篱乐一想之前成亲礼数周全,她现在已经是厉澜禎的妻子了,两夫妻是该睡在一起了?
“你也一起休息!”她挽著厉澜禎的手臂,把人往床铺拉:“夫君!”
“你叫我什么?”厉澜禎喉结滚动了下,心跳不可避免漏了一拍。
“夫君!”再叫一次倒是把篱乐给整害羞了。
厉澜禎心满意足去亲篱乐:“好,娘子。

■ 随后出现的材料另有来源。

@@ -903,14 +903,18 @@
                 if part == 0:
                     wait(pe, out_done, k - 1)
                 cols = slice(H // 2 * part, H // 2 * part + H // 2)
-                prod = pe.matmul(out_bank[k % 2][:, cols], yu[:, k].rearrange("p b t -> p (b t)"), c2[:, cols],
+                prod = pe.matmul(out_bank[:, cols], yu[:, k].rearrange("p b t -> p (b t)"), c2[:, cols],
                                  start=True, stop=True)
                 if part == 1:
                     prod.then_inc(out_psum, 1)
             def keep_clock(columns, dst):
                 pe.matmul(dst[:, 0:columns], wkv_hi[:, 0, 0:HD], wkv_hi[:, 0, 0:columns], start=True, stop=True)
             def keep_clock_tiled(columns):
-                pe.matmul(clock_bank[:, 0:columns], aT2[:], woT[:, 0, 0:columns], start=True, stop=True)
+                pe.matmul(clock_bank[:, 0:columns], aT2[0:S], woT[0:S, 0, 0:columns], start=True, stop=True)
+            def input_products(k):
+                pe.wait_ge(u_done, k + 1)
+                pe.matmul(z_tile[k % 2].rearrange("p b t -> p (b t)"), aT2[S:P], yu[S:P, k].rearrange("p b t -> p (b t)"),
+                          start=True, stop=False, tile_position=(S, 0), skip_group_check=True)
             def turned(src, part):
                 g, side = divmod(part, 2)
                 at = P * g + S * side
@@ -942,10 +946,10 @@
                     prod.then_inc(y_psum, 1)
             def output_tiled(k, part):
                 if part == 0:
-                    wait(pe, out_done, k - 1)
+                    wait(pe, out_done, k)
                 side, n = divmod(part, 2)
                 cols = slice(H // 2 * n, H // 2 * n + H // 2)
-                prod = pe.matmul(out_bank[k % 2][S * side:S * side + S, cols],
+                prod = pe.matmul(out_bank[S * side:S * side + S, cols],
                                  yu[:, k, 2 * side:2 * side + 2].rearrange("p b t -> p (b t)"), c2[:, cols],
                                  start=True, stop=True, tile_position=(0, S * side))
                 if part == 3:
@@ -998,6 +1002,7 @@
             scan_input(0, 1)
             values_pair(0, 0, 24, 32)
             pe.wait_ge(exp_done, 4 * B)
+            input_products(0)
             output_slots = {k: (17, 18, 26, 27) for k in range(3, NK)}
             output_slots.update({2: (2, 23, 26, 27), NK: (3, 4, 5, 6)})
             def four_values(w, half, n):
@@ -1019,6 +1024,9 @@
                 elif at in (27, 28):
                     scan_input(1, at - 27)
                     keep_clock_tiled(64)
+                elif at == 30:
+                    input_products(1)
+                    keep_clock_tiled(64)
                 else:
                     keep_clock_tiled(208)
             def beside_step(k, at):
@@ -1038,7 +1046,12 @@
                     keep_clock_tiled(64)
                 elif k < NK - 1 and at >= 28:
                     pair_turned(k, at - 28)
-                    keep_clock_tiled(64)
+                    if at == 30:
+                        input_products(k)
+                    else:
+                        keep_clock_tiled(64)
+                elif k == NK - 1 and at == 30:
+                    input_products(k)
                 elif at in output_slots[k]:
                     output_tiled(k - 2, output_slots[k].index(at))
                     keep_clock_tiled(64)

”
夜已深,该是熄灯的时候了。
篱乐睡到半夜,全然不知枕边人离开了。
厉澜禎独自到九重山去会一会师却欢!
师出无名,围剿纵横派不可能,他只好自己前往。
星空下的九重山就像潜伏在夜色中的猛兽,峰峦高耸入云。
九重山上的九华山庄就是纵横派的所在之地。
没有守门值夜的门徒,整个九华山庄静悄悄的。
厉澜禎几个闪身到了山顶,从山庄的入口一路行进也没见著半个人影,万籟俱寂,甚至连鸟叫声都没有。
一点人气都没有。
厉澜禎走遍了山庄,也没看见哪个屋子哪间房间有人有亮灯,整个山庄死气沉沉。
知道这些人有奇香,厉澜禎早就吃下特製的屏息丸,一个时辰之內他都没有呼吸。
厉澜禎路过大片的梅树林,这些梅树都已经枯萎了,没有梅。
忽然,他被前面石桌上的一顶凤冠吸引了注意力。
闪烁著夜光的凤冠分明就是篱乐出嫁的时候戴著的那顶!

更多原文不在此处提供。